=== Begin Enclosure ===
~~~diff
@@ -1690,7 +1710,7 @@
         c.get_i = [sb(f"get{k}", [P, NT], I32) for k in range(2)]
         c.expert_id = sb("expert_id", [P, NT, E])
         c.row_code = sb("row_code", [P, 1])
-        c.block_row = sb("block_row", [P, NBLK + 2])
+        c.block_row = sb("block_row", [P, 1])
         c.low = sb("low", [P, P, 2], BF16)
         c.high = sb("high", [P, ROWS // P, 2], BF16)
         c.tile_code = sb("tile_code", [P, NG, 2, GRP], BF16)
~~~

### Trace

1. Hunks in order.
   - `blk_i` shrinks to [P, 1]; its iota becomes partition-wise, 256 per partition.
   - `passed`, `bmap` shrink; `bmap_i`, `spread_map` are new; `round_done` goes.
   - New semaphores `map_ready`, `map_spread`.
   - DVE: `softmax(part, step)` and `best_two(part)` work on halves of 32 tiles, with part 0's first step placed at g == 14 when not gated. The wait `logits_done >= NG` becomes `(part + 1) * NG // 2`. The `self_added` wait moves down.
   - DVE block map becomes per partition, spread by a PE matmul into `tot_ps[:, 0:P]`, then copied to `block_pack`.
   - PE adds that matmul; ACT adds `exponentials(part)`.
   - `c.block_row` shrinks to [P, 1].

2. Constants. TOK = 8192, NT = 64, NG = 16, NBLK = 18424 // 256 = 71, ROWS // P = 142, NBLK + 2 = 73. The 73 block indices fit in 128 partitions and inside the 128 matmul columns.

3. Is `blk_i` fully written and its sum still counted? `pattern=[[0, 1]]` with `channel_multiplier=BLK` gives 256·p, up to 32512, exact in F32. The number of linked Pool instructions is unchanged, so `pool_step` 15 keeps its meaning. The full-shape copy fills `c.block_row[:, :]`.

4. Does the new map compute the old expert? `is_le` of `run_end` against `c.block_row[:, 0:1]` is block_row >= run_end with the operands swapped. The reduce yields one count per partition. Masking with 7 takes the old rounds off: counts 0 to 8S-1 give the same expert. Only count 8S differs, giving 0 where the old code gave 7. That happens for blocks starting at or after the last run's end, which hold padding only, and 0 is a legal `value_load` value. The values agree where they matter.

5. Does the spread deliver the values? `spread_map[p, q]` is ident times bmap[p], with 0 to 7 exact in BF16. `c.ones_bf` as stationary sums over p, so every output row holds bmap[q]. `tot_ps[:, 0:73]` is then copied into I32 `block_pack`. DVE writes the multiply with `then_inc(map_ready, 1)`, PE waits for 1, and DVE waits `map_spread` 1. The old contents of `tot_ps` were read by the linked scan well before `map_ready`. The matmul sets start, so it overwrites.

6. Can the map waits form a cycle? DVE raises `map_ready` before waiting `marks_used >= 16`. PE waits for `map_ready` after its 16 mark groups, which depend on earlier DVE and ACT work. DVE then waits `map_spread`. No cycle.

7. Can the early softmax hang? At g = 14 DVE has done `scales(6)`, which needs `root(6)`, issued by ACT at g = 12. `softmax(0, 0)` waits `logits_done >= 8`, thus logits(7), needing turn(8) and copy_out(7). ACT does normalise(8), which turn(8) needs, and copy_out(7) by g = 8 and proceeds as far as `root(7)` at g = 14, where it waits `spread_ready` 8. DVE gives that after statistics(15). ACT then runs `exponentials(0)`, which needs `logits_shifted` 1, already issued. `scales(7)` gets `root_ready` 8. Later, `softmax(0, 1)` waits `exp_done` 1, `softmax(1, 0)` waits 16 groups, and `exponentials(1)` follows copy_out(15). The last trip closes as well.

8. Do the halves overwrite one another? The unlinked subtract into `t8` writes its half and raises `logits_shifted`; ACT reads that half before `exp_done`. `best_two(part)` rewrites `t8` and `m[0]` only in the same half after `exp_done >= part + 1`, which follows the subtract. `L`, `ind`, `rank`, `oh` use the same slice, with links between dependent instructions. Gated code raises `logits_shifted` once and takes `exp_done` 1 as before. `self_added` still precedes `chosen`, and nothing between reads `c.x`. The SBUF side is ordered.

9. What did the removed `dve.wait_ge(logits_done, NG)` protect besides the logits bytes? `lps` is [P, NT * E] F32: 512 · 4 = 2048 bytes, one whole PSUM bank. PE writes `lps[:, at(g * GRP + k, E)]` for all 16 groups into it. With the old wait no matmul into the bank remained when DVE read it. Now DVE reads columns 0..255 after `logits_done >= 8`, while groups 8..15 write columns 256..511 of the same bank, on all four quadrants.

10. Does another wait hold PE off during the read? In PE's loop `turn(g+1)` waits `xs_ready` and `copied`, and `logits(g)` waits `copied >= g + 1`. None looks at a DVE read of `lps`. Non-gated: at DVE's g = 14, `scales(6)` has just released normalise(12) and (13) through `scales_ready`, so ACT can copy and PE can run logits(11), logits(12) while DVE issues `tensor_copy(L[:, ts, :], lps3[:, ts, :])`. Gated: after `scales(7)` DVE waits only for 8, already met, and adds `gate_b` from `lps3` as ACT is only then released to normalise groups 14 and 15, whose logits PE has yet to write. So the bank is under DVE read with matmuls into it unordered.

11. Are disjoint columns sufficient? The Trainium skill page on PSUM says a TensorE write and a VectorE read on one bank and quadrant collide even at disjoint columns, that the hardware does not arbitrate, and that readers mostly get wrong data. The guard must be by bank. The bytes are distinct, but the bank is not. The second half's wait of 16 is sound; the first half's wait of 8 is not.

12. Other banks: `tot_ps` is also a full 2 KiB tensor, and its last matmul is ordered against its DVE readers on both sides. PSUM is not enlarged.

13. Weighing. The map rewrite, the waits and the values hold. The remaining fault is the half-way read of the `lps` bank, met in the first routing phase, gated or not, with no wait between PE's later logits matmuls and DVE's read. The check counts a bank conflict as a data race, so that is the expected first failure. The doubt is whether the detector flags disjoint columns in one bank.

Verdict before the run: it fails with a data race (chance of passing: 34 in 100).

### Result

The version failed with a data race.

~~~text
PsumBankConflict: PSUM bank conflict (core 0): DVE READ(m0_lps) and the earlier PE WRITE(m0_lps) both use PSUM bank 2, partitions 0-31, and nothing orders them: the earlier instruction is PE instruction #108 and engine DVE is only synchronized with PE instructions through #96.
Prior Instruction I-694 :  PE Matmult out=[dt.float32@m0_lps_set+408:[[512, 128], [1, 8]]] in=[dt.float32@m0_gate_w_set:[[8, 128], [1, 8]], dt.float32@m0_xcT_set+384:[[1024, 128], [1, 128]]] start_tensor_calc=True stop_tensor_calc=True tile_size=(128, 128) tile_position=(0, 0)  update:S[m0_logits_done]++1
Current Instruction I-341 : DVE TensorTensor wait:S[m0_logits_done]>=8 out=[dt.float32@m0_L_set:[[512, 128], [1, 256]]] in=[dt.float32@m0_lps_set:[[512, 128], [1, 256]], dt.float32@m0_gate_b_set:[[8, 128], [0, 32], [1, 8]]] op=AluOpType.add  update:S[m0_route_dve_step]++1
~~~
=== End Enclosure ===
[Prompt]
Please retype exactly the line containing "Verdict before the" and each line after it to the end of the records, and nothing more.

[Result for this task]
Verdict before the run: it fails with a data race (chance of passing: 34 in 100).

### Result

The version failed with a data race.

~~~text
PsumBankConflict: PSUM bank conflict (core 0): DVE READ(m0_lps) and the earlier PE WRITE(m0_lps) both use PSUM bank 2, partitions 0-31, and nothing orders them: the earlier instruction is PE instruction #108 and engine DVE is only synchronized with PE instructions through #96.
Prior Instruction I-694 :  PE Matmult out=[dt.float32@m0_lps_set+408:[[512, 128], [1, 8]]] in=[dt.float32@m0_gate_w_set:[[8, 128], [1, 8]], dt.float32@m0_xcT_set+384:[[1024, 128], [1, 128]]] start_tensor_calc=True stop_tensor_calc=True tile_size=(128, 128) tile_position=(0, 0)  update:S[m0_logits_done]++1
Current Instruction I-341 : DVE TensorTensor wait:S[m0_logits_done]>=8 out=[dt.float32@m0_L_set:[[512, 128], [1, 256]]] in=[dt.float32@m0_lps_set:[[512, 128], [1, 256]], dt.float32@m0_gate_b_set:[[8, 128], [0, 32], [1, 8]]] op=AluOpType.add  update:S[m0_route_dve_step]++1
~~~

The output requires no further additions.